▸ **Records for the exercise**
--- START ---
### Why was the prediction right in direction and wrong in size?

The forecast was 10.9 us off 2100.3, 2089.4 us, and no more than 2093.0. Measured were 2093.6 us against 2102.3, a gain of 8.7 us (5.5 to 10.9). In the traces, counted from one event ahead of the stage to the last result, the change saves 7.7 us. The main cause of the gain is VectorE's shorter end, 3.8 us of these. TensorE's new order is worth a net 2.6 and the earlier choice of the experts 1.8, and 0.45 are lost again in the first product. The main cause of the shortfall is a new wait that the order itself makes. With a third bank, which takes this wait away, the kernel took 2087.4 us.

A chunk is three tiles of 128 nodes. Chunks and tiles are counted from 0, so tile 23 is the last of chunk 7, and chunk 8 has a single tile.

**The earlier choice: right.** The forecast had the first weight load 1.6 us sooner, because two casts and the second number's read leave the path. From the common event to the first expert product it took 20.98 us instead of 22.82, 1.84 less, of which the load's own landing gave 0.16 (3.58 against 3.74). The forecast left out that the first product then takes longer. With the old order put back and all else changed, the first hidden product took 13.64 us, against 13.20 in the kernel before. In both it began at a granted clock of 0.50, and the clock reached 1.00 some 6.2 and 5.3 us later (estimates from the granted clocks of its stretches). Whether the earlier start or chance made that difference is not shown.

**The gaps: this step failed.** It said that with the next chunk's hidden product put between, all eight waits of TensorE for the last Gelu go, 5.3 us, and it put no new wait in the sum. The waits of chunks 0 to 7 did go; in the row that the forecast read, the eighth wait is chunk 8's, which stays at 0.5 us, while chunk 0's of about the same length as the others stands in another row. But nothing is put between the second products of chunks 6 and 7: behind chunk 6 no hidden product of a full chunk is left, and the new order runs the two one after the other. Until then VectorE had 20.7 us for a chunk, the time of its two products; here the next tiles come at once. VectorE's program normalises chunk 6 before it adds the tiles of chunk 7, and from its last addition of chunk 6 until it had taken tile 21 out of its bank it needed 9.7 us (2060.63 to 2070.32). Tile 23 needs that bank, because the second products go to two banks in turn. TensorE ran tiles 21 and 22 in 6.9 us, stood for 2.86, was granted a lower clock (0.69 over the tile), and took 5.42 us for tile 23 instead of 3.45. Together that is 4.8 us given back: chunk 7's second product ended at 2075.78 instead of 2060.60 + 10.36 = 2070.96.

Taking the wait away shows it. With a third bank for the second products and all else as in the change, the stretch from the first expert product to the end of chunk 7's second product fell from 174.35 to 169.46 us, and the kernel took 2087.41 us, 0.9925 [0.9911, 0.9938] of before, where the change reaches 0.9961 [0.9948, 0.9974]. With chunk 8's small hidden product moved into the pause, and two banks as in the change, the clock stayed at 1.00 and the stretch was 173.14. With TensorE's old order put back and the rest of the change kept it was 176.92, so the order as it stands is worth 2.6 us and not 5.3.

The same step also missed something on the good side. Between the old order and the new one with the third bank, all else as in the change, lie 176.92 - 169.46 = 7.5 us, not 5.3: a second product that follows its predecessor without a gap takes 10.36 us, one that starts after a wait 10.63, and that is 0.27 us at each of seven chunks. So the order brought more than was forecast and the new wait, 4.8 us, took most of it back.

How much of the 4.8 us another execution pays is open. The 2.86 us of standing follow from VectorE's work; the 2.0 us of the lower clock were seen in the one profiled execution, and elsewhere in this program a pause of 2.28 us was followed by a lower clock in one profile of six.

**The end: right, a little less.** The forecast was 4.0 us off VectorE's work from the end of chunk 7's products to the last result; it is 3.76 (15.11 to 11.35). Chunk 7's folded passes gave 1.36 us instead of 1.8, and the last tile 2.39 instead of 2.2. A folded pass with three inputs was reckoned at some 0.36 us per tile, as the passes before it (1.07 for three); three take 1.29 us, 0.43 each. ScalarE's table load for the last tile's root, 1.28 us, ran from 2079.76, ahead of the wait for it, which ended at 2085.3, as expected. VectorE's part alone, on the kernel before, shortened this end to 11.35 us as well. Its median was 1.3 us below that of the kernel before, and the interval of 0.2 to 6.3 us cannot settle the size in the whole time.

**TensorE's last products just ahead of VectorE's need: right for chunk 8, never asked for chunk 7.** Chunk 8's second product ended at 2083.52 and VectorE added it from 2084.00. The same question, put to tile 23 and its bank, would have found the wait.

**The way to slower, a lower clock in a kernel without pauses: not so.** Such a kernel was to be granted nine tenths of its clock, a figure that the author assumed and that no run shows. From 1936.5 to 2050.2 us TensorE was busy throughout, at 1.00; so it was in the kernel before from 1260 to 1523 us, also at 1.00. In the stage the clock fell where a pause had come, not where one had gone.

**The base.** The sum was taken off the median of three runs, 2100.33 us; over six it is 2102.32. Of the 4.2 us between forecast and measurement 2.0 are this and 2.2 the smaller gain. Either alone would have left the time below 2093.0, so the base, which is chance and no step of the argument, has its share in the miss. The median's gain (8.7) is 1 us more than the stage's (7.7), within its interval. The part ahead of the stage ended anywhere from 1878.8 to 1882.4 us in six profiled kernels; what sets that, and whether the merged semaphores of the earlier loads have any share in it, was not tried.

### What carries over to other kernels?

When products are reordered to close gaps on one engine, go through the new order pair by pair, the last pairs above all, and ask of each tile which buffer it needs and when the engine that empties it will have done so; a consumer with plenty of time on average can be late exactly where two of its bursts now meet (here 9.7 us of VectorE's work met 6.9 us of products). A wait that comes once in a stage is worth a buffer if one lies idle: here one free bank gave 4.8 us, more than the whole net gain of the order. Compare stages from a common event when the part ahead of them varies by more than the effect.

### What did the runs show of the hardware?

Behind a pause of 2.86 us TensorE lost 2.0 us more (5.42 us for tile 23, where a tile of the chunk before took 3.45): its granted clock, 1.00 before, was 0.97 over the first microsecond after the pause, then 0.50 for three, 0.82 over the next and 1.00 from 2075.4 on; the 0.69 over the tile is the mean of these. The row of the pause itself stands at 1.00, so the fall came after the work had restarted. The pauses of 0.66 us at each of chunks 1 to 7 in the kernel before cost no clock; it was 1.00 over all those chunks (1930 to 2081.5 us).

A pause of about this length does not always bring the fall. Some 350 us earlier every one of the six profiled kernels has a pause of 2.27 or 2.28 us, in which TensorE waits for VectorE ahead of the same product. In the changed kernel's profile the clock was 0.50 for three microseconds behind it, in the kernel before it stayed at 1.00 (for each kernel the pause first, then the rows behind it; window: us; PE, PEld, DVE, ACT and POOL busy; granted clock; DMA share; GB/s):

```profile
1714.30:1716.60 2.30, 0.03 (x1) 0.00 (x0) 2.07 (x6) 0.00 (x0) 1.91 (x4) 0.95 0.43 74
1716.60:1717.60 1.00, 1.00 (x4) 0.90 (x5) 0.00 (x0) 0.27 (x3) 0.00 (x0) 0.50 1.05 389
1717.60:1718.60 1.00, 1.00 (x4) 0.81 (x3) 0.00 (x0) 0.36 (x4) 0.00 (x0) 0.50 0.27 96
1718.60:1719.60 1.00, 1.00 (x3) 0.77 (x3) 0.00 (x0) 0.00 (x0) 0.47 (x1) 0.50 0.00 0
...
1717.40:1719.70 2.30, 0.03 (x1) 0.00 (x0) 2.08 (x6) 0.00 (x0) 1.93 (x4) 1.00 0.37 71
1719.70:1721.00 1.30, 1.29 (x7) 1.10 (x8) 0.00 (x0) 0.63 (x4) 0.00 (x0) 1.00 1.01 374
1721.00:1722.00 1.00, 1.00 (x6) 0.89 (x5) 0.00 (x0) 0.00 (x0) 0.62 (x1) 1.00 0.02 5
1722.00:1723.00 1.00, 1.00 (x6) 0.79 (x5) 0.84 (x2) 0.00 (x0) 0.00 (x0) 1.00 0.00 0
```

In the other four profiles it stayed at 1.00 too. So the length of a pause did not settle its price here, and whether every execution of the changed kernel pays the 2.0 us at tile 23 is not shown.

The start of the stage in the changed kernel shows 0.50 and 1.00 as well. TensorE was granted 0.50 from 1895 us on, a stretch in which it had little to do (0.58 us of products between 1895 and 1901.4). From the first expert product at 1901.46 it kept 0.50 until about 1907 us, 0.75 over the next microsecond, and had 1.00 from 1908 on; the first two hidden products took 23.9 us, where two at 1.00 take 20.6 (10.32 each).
--- END ---
▸ **Your objective**
Only those lines of the entries above that run from the line containing "found the wait." to the line containing "one had gone.", both included, should be transcribed exactly.

▸ **Answer for this exercise**
**TensorE's last products just ahead of VectorE's need: right for chunk 8, never asked for chunk 7.** Chunk 8's second product ended at 2083.52 and VectorE added it from 2084.00. The same question, put to tile 23 and its bank, would have found the wait.

**The way to slower, a lower clock in a kernel without pauses: not so.** Such a kernel was to be granted nine tenths of its clock, a figure that the author assumed and that no run shows. From 1936.5 to 2050.2 us TensorE was busy throughout, at 1.00; so it was in the kernel before from 1260 to 1523 us, also at 1.00. In the stage the clock fell where a pause had come, not where one had gone.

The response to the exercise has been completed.